* [Stored records]
::::::
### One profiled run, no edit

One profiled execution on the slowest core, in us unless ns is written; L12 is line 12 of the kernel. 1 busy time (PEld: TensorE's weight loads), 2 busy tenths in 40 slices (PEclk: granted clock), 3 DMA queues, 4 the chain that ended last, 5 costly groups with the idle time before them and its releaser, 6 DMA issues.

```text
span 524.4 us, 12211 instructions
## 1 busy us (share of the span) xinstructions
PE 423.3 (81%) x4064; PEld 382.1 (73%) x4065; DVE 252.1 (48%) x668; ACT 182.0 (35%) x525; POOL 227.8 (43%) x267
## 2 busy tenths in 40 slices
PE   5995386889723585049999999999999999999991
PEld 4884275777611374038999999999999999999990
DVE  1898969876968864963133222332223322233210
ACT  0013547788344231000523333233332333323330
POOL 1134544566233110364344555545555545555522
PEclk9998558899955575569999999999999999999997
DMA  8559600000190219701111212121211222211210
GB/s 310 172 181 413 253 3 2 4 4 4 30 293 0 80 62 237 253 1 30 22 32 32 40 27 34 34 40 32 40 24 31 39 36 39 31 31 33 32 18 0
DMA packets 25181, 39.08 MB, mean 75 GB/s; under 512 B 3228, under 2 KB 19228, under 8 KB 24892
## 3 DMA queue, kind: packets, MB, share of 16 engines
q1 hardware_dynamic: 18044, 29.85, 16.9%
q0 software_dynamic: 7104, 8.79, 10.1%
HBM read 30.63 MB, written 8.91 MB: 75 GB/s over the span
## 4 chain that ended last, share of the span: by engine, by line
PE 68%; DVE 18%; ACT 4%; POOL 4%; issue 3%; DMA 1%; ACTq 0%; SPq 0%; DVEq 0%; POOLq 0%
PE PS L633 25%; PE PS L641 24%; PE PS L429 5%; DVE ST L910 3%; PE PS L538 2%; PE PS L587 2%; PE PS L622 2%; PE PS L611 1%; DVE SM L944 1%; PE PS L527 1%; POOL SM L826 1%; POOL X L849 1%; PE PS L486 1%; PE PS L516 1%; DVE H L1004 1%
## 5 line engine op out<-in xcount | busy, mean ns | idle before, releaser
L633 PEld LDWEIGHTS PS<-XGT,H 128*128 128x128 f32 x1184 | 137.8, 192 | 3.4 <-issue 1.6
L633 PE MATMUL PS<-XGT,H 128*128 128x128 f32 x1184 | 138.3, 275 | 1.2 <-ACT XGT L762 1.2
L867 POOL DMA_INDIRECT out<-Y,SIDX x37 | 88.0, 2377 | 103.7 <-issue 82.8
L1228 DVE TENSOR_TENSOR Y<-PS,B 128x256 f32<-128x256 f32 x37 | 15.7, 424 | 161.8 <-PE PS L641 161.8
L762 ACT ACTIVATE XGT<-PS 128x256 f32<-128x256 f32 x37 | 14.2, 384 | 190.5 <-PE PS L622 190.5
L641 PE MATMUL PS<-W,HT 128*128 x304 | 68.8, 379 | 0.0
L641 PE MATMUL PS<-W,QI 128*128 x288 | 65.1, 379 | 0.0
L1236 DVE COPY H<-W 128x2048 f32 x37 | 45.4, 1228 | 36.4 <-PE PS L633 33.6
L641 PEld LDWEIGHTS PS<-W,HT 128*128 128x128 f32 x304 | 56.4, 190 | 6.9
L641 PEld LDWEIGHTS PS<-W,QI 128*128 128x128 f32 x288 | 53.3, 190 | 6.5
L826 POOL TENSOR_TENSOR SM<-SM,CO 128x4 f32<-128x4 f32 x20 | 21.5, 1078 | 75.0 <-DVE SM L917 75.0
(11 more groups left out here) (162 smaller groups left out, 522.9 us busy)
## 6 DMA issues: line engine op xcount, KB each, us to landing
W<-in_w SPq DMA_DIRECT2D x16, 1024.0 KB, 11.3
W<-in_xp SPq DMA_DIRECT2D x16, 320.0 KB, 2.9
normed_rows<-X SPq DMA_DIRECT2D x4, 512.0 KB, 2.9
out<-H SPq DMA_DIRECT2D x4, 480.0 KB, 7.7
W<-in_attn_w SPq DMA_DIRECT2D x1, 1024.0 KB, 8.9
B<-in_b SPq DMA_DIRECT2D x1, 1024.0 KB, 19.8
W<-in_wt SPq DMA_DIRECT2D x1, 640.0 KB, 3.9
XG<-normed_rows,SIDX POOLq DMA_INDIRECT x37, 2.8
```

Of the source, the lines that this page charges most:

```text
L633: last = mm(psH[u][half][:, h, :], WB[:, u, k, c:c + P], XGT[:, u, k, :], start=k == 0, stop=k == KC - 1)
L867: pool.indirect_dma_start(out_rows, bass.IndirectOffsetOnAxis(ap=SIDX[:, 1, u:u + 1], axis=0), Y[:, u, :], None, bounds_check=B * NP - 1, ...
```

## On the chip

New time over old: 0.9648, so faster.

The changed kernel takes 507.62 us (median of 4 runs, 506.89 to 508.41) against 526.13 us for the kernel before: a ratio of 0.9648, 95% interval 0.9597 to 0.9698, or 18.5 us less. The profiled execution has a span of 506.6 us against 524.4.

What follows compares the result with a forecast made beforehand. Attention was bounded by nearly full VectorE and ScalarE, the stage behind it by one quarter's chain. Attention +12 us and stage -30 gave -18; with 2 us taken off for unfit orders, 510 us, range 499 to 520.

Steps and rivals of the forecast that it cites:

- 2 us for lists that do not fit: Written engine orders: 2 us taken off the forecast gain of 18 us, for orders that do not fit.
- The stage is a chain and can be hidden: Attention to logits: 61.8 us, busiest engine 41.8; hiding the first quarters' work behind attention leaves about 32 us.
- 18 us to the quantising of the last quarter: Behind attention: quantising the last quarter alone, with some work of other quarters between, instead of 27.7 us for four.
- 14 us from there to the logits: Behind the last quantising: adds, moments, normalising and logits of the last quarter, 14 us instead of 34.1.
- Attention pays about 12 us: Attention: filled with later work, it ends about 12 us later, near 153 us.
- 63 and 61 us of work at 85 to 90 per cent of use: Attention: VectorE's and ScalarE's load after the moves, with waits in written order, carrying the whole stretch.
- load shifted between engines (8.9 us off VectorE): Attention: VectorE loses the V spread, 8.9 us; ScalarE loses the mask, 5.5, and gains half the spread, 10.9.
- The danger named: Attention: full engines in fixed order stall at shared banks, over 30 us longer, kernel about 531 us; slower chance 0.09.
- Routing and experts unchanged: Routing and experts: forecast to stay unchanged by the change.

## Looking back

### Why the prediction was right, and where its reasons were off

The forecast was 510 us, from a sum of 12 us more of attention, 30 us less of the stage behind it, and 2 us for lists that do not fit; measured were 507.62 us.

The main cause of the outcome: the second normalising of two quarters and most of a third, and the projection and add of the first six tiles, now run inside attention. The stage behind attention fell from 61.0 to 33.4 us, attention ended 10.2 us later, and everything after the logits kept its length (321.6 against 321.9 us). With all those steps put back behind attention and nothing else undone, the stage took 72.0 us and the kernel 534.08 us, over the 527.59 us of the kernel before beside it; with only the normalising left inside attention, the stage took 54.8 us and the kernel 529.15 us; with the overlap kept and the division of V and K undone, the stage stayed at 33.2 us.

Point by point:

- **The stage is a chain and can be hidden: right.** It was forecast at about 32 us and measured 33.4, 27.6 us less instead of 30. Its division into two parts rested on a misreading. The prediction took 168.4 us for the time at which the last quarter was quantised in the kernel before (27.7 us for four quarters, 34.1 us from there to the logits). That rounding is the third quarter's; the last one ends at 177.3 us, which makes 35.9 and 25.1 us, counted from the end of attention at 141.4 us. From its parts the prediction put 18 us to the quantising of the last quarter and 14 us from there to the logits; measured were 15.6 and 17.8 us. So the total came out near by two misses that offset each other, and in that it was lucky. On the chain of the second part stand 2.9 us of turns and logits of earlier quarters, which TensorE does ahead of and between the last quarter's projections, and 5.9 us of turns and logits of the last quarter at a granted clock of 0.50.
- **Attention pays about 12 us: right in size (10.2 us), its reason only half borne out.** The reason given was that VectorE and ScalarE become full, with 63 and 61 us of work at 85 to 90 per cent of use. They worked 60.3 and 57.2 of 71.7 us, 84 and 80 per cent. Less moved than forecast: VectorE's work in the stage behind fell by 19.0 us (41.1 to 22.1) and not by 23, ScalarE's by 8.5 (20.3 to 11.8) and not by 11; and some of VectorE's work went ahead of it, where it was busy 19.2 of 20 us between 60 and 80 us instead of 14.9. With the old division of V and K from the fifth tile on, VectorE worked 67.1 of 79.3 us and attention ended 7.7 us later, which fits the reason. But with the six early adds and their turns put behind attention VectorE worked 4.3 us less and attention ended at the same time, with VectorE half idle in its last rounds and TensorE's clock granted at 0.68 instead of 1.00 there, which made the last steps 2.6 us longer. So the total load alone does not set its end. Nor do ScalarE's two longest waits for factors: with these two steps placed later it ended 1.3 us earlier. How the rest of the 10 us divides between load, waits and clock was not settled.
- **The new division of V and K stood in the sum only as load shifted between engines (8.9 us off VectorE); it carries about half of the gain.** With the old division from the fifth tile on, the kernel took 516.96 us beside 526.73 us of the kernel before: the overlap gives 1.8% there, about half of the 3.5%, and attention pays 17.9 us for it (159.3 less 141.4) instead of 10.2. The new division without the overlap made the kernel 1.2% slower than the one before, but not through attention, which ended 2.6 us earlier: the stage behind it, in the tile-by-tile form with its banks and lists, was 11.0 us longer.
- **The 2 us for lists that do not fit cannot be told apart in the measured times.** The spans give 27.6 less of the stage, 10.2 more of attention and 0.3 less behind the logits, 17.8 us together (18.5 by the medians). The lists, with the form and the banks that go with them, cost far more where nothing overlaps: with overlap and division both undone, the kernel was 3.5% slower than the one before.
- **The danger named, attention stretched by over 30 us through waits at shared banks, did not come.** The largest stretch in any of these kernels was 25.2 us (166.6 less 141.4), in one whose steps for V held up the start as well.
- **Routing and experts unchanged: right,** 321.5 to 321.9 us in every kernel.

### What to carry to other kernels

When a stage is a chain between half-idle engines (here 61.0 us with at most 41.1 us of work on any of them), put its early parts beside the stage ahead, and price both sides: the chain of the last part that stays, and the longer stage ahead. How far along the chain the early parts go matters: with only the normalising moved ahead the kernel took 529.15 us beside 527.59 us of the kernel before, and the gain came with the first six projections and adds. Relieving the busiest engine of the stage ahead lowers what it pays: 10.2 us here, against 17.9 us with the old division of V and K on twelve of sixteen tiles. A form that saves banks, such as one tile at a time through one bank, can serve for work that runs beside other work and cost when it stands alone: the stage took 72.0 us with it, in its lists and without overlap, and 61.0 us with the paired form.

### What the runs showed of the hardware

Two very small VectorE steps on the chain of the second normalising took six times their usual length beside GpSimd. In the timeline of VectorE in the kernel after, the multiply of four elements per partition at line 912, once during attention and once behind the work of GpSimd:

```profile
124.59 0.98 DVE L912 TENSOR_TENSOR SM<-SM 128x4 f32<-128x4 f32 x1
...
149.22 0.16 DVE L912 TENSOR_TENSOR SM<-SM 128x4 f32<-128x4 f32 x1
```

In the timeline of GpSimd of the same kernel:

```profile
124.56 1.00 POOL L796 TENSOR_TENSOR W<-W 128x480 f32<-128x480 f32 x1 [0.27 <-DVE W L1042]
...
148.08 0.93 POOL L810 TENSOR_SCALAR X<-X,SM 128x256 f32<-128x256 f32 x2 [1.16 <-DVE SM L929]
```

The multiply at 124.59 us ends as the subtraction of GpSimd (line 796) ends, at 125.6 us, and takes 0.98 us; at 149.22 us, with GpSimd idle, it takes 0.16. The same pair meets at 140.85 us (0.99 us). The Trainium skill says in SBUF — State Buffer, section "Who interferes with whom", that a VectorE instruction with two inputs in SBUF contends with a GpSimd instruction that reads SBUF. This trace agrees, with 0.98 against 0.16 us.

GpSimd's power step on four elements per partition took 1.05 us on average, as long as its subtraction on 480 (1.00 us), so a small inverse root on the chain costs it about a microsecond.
::::::
* [INSTRUCTIONS TO FOLLOW]
Quote the data above from the line containing "- The stage" to the line containing "- 14 us from", inclusive, and stop.

* [TASK RESPONSE]
- The stage is a chain and can be hidden: Attention to logits: 61.8 us, busiest engine 41.8; hiding the first quarters' work behind attention leaves about 32 us.
- 18 us to the quantising of the last quarter: Behind attention: quantising the last quarter alone, with some work of other quarters between, instead of 27.7 us for four.
- 14 us from there to the logits: Behind the last quantising: adds, moments, normalising and logits of the last quarter, 14 us instead of 34.1.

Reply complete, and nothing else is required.